Stored records

################

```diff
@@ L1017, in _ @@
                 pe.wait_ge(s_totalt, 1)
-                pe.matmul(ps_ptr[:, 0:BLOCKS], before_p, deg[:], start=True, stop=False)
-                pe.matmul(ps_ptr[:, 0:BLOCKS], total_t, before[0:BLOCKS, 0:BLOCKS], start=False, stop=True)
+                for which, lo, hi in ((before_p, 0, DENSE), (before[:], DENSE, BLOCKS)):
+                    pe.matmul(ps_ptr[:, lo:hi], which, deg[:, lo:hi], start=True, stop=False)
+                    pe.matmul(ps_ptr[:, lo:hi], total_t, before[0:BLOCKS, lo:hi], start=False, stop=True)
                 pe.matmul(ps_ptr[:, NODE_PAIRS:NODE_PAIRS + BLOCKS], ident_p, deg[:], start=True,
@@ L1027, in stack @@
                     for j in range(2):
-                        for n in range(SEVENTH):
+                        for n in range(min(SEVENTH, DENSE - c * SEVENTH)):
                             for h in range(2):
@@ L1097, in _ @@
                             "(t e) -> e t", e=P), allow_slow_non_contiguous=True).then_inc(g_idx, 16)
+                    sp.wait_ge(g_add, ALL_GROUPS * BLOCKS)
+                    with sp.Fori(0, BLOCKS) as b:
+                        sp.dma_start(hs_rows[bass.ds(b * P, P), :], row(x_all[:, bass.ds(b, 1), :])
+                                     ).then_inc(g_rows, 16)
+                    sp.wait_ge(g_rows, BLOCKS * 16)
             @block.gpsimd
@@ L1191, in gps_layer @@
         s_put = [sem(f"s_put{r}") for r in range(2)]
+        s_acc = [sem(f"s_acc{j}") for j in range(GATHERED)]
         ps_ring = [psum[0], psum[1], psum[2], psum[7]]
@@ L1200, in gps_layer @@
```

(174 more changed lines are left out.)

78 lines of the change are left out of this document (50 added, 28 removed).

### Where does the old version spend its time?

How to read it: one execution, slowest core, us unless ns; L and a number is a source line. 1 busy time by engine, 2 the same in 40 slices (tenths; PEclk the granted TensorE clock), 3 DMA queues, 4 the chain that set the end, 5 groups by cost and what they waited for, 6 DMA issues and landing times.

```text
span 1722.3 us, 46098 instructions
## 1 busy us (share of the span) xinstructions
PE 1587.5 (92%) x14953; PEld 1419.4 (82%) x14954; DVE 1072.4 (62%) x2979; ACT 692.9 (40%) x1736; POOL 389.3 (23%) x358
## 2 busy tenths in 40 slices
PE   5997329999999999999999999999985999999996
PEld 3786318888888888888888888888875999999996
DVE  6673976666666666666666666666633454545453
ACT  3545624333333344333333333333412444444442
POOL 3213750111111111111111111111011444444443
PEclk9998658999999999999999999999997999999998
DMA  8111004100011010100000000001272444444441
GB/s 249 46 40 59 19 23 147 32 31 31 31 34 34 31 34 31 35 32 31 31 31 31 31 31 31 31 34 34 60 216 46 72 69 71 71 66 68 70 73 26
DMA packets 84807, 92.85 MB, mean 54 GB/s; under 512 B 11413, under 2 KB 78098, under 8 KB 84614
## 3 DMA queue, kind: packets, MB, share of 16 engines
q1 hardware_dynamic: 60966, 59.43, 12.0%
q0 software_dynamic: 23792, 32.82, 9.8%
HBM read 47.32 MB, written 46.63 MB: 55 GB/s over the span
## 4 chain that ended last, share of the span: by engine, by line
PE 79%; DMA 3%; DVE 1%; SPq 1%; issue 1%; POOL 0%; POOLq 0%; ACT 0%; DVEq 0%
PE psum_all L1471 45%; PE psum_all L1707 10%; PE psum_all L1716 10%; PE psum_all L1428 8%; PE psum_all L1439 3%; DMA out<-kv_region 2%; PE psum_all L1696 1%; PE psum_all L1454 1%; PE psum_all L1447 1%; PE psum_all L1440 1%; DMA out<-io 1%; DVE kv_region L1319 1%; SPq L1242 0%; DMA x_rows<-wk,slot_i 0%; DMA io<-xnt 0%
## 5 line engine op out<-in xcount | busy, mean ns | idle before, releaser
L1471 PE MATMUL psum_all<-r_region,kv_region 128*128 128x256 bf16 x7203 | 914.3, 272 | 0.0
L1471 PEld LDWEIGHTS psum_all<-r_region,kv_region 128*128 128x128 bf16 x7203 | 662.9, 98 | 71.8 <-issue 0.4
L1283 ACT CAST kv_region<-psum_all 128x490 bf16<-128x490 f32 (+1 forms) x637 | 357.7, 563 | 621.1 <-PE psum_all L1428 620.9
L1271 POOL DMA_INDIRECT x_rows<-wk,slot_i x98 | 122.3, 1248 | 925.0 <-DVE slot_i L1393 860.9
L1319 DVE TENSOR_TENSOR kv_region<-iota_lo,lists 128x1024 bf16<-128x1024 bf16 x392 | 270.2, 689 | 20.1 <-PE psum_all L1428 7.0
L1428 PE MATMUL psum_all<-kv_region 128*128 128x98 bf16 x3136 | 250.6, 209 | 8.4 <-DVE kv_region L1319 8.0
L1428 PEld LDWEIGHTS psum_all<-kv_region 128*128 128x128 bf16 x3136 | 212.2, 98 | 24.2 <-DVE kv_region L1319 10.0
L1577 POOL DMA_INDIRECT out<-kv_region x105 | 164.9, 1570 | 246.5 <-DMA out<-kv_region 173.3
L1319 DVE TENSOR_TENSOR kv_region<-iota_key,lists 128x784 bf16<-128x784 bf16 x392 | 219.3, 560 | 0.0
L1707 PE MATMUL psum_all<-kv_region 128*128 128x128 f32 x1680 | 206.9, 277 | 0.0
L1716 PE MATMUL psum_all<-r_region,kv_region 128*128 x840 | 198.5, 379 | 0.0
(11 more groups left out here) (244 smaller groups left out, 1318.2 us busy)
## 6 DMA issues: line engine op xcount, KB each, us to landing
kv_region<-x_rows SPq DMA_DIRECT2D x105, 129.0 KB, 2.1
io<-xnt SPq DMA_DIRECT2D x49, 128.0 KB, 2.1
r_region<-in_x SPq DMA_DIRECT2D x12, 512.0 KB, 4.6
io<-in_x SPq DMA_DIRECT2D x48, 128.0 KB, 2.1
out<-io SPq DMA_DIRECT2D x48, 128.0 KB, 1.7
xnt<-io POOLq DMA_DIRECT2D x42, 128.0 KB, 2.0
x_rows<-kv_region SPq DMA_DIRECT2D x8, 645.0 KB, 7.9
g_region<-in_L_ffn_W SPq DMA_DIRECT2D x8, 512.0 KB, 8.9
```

################

*How to complete this task:* Tell how many lines of the records above hold "packets", giving the number and nothing else.

*Task response:* 2